All the Grub files seemed to be intact, though the grub.cfg had the F29 menu entries, of which all kernels had long since been removed and Grub was rightfully erroring that those menu items were no longer valid.

Set up chroot environment and chroot in order to re-install Grub and recreate the config file. Before chrooting, I needed to mount up and bind the dev, proc and sys directories to the root filesystem that I was about to chroot to.

mount -o bind /dev/mnt/sysimage/dev

mount -t proc proc /mnt/sysimage/proc

mount -o bind /sys /mnt/sysimage /sys

chroot /mnt/sysimage

lsblk

This is only a check to see if /dev/sda1 was output from lsblk after chrooting.

Re-initialize Grub on /dev/sda

grub2-install /dev/sda

ls -l /boot/grub2

Saved the existing F29 versioned grub.cfg and created a new grub.cfg. (In retrospect, I probably should have done this before the grub2-install.

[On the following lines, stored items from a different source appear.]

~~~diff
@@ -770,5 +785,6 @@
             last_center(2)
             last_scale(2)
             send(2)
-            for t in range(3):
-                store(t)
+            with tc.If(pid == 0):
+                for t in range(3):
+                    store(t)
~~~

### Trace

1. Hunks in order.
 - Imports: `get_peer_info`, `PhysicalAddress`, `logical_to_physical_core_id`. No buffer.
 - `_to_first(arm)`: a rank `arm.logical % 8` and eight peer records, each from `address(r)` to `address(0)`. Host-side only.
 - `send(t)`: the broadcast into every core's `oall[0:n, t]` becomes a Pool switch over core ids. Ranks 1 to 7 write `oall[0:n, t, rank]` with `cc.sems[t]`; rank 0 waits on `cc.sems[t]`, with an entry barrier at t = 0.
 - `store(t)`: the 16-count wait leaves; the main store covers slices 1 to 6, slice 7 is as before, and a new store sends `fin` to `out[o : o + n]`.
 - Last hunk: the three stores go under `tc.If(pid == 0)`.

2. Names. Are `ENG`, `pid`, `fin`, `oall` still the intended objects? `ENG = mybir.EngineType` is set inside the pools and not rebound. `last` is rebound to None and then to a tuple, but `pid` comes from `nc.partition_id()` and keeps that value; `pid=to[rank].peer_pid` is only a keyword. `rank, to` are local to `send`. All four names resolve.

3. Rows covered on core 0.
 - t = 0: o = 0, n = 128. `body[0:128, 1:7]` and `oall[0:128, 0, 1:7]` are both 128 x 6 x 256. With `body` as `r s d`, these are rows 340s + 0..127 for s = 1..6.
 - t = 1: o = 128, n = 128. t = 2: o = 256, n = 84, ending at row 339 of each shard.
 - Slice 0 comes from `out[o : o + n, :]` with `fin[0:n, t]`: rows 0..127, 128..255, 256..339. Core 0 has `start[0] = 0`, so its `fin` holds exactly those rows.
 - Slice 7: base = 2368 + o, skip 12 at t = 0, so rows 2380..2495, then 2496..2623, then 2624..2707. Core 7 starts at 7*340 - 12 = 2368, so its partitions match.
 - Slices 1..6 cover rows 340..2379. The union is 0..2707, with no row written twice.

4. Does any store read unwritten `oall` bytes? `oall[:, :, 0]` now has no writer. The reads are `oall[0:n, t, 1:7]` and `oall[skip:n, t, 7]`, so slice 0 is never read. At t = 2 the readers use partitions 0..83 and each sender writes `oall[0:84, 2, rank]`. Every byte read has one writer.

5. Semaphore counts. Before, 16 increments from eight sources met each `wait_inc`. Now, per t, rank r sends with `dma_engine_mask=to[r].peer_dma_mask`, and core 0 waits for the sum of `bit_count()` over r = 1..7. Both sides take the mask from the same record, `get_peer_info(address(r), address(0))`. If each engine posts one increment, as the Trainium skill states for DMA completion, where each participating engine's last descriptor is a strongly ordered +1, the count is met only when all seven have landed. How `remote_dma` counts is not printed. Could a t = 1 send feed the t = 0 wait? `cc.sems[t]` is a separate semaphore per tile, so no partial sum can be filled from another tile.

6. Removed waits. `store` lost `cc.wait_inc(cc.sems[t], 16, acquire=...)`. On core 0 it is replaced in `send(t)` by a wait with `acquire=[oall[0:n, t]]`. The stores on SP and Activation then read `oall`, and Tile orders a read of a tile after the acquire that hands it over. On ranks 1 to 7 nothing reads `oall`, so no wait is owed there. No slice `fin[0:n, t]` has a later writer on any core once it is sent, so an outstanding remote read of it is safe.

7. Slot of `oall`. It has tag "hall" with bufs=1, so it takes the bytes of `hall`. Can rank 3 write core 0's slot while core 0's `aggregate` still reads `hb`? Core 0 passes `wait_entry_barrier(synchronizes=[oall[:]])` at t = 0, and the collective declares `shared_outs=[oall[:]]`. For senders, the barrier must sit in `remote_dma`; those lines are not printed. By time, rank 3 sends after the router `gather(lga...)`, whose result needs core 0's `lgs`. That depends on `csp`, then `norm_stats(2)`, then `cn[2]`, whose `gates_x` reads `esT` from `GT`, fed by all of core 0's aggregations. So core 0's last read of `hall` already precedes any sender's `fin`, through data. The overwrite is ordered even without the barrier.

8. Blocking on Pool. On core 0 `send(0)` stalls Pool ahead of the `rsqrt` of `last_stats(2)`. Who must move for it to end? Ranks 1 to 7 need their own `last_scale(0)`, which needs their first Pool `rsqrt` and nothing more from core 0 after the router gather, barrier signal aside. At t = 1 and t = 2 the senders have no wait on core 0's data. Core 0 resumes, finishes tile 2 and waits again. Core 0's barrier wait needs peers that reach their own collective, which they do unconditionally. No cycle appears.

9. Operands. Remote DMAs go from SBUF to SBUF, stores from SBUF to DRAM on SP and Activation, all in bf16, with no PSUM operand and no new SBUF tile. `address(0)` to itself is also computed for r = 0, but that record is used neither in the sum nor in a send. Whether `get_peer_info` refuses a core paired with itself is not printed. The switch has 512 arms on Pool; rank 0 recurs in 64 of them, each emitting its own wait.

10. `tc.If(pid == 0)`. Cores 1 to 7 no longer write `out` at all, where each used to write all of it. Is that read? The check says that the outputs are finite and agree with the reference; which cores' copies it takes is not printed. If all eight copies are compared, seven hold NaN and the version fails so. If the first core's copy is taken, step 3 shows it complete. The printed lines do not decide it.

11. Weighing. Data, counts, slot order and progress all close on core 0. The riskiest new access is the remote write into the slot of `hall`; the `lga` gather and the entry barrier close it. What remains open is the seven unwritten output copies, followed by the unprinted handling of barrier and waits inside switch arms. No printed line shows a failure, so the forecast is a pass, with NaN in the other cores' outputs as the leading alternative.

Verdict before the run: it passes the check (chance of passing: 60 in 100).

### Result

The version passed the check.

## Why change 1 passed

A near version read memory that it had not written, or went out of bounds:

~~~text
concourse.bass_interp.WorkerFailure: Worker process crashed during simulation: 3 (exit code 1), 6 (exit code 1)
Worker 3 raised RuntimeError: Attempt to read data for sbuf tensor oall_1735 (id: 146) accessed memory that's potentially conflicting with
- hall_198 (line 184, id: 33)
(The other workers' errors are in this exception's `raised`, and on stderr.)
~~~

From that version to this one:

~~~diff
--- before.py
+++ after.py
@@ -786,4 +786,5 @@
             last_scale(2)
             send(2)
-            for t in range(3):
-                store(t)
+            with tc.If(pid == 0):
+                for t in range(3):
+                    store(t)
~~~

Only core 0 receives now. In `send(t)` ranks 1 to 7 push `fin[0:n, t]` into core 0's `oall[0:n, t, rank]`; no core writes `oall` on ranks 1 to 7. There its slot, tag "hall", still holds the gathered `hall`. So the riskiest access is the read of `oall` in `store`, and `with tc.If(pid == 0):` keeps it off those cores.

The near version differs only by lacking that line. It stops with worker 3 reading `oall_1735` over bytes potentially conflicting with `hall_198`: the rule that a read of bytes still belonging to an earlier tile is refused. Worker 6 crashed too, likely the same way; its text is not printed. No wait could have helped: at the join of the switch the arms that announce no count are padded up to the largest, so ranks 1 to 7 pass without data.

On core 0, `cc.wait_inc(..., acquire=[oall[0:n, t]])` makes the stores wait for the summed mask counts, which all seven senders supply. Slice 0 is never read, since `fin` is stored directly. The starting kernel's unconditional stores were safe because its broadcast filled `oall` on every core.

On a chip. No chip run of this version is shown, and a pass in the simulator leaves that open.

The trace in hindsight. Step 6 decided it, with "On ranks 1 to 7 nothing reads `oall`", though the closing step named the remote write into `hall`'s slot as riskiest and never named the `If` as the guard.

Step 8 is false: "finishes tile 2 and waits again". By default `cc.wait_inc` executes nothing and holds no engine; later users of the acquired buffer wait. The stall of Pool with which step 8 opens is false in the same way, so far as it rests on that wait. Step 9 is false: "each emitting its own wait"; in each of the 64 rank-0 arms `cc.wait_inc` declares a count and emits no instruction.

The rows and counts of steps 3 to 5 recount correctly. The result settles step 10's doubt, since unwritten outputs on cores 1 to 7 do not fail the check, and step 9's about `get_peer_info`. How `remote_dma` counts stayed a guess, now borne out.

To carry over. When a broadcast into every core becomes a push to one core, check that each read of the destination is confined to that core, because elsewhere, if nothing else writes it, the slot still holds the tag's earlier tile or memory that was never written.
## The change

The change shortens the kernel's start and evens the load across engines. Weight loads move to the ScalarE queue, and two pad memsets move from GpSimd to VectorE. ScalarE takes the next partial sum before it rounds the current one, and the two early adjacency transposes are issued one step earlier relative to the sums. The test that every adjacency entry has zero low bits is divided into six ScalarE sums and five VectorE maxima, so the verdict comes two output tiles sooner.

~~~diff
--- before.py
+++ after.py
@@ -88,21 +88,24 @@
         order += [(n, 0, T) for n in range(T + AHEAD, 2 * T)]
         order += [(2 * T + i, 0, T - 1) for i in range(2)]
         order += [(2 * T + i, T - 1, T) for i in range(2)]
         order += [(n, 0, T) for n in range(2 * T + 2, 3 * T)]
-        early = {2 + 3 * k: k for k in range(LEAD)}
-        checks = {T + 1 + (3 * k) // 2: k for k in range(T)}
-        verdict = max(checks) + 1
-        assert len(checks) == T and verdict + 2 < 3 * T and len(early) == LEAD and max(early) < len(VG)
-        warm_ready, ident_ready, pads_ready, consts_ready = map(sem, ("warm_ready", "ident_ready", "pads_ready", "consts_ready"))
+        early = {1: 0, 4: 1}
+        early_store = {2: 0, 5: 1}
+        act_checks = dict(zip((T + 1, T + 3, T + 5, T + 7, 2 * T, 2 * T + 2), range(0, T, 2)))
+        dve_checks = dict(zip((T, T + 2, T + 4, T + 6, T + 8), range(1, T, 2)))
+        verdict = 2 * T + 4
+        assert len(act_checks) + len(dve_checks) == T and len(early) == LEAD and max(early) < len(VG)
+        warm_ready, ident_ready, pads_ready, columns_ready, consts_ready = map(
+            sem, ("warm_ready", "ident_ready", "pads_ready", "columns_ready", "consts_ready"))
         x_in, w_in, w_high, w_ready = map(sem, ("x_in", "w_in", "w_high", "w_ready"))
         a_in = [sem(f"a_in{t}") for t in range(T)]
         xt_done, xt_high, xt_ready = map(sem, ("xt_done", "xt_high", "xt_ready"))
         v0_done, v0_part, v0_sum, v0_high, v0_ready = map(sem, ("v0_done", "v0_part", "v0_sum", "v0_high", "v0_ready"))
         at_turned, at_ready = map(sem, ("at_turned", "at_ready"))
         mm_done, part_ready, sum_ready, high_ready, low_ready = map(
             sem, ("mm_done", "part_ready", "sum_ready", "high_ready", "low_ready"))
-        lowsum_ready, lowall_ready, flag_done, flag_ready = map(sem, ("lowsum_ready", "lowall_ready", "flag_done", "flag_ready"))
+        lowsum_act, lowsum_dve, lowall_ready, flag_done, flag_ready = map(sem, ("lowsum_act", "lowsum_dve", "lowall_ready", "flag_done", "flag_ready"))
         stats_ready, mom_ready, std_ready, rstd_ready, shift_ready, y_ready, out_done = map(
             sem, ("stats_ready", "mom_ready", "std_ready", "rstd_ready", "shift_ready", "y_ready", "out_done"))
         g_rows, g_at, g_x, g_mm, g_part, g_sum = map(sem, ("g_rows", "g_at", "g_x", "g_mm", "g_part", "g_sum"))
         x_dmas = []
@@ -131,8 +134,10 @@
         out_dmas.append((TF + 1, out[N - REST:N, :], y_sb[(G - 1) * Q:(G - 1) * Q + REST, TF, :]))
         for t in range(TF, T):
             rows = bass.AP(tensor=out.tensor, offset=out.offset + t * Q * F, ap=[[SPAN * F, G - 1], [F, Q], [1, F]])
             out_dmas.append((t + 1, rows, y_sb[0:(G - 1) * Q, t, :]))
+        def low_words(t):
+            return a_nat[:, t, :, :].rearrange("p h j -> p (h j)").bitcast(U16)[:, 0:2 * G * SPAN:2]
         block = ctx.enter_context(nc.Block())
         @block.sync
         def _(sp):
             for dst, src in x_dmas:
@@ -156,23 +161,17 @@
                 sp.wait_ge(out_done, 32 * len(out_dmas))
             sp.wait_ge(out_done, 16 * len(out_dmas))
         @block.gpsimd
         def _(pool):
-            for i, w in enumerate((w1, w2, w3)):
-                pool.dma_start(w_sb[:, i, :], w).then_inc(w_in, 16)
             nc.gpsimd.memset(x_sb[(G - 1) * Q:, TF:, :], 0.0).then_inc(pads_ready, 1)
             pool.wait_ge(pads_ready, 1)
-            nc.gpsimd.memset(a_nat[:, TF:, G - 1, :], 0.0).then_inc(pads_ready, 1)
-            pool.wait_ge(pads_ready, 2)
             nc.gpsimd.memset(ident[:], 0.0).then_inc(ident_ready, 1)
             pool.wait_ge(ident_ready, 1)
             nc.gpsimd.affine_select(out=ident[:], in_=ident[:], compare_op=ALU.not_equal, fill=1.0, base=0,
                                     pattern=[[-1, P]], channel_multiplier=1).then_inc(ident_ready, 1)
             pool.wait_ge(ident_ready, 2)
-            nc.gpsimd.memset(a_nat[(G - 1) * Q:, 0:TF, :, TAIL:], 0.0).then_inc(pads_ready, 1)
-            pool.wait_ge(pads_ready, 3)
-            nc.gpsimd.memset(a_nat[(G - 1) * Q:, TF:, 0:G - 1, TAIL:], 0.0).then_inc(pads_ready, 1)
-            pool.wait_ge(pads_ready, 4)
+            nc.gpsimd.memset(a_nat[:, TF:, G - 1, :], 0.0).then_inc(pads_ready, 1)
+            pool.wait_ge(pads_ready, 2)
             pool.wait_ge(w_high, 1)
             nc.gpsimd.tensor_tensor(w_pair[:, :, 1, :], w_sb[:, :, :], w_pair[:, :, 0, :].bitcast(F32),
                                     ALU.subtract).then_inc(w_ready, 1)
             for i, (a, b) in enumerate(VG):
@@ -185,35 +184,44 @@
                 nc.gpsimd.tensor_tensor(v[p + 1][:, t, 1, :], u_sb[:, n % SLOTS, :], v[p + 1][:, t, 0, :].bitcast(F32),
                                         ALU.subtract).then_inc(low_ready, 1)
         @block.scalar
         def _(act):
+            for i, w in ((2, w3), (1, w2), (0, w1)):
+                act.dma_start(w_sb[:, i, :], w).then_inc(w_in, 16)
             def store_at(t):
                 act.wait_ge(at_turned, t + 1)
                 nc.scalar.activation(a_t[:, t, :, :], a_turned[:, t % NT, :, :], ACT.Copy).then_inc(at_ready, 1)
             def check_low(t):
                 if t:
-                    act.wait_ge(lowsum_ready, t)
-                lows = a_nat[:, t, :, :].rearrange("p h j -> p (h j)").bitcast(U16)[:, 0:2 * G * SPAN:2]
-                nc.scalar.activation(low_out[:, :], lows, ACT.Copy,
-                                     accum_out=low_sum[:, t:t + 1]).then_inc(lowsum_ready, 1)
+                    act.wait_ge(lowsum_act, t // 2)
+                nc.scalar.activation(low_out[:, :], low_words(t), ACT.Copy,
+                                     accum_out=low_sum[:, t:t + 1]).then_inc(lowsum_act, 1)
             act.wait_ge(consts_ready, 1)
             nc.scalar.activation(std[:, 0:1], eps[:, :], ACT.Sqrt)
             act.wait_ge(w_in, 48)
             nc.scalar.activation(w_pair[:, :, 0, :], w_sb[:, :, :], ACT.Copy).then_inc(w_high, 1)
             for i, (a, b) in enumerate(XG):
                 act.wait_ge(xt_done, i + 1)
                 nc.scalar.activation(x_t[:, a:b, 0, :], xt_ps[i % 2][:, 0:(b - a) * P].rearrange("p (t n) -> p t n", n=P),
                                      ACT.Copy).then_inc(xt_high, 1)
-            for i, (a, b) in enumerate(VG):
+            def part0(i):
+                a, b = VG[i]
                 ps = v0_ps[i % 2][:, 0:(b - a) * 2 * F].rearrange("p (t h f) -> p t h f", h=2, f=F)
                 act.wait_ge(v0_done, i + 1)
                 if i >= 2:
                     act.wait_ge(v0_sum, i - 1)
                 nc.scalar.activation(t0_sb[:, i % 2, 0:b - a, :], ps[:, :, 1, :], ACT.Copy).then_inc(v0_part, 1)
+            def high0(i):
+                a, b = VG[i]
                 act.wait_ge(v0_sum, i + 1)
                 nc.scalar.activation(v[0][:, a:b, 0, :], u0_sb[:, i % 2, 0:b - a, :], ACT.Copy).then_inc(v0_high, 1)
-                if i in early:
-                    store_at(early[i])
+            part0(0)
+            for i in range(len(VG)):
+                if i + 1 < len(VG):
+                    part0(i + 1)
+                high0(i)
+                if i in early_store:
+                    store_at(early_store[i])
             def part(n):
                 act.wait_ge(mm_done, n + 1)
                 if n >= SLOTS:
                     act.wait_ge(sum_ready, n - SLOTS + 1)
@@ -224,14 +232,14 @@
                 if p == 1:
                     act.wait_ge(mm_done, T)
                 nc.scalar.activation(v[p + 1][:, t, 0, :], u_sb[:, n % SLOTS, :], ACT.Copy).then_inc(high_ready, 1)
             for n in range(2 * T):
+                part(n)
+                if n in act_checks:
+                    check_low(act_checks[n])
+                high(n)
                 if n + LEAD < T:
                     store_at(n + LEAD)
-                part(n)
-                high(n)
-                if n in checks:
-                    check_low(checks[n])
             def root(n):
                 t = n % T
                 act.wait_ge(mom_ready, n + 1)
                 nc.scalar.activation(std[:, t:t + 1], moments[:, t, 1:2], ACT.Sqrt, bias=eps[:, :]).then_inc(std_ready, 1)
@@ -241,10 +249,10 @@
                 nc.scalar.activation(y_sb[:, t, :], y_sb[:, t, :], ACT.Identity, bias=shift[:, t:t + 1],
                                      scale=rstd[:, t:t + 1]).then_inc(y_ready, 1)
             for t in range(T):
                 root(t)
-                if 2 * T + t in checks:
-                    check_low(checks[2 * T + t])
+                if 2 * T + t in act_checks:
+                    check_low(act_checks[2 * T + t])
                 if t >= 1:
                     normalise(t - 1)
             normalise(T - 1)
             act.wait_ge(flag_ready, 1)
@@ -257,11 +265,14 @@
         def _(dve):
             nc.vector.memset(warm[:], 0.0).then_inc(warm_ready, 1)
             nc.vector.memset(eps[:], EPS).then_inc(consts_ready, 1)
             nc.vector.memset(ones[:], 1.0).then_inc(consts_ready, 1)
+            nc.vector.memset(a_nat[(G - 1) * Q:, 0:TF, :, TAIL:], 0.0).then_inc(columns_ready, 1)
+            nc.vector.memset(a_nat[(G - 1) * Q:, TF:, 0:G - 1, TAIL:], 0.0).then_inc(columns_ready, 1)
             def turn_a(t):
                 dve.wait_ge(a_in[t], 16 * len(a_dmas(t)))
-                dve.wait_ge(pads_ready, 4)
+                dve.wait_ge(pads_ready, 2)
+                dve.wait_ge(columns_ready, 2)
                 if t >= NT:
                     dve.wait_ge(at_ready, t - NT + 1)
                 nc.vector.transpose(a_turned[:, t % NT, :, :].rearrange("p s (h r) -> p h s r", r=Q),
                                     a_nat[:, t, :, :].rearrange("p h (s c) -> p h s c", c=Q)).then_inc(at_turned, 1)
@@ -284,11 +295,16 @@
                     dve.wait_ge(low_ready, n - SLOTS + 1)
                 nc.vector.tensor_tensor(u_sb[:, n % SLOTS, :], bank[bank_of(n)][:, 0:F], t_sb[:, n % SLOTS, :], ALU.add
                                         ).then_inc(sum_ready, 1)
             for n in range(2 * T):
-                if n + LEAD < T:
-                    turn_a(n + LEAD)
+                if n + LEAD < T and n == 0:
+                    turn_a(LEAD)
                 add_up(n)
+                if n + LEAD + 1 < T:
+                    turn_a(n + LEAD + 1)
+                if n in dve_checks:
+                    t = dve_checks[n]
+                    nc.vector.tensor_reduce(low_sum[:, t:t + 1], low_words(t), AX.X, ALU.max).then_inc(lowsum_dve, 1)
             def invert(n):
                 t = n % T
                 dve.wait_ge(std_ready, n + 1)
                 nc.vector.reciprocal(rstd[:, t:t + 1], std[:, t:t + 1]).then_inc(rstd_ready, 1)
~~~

cp -p /boot/grub2/grub.cfg /boot/grub2/grub.cfg.f29

grub2-mkconfig -o /boot/grub2/grub.cfg

I reviewed the /boot/grub2/grub.cfg. It didn’t see the menu entries embedded in the grub.cfg but noted this comment:

# The blscfg command parses the BootLoaderSpec files stored in /boot/loader/entries and

# populates the boot menu.

The menu entries existed in the /boot/loader/entries. I would assume that they would now be found at boot time.

Reboot without LIVE CD/DVD.

Rebooted without the LIVE CD/DVD. I fully expected to see the Grub menu and have the recovery complete.

On boot, I got the grub > prompt. Ugh!

Try manually booting from the grub > prompt:

Since Grub was not fully repaired, I wanted to see if I could get Grub stage 2 running by entering the commands from the Grub prompt.

set pager=1

ls

Responded with:

(hd0) (hd0,msdos2) (hd0,msdos1) (lvm/fedora-swap) (lvm/fedora-home) (lvm/fedora-root)

I wanted to see which partition the /boot files existed.

ls (hd0,msdos1)/

Notice that the ls command ended with slash ("/") gives the listing of the filesystem.
Without the slash, it only responds with metadata on the filesystem itself.

In order to read the LVM filesystem partitions, Grub needs the LVM module loaded:

insmod lvm

Manually entered the menu entry:

set root=(lvm/fedora-root)

linux16 (hd0,msdos1)/vmlinuz-5.11.18-300.fc34.x86_64 root=/dev/mapper/fedora-root ro rd.lvm.lv=fedora/root

initrd16 (hd0,msdos1)/initramfs-5.11.18-300.fc34.x86_64.img

boot

I had a successful boot though the menu entries were not found. I was surprised since I had performed those routines in the chrooted environment on that particular partition. Unusual.

I performed a dnf update which had a new kernel available. I figured with whatever I had missed, the fix might be included in the kernel update post-install script.

On reboot, Grub could not find the menu entries again.

Reboot and manually feed Grub again.

I rebooted and entered the Grub menu commands to get me back into the local installed kernel again. In the booted, multi-user environment, I then performed:

grub2-install /dev/sda

On reboot, this fixed the installation and I was able to boot without having to manually enter the Grub menu commands yet again. Double ugh!

Why this worked after booting into the local kernel and not in the chroot environment? Doesn’t make sense to me. Note to self: don’t bother with rpmconf to delete or overlay a conf file. Just use it in a dry-run mode to see what falls out and manually evaluate and change where needed.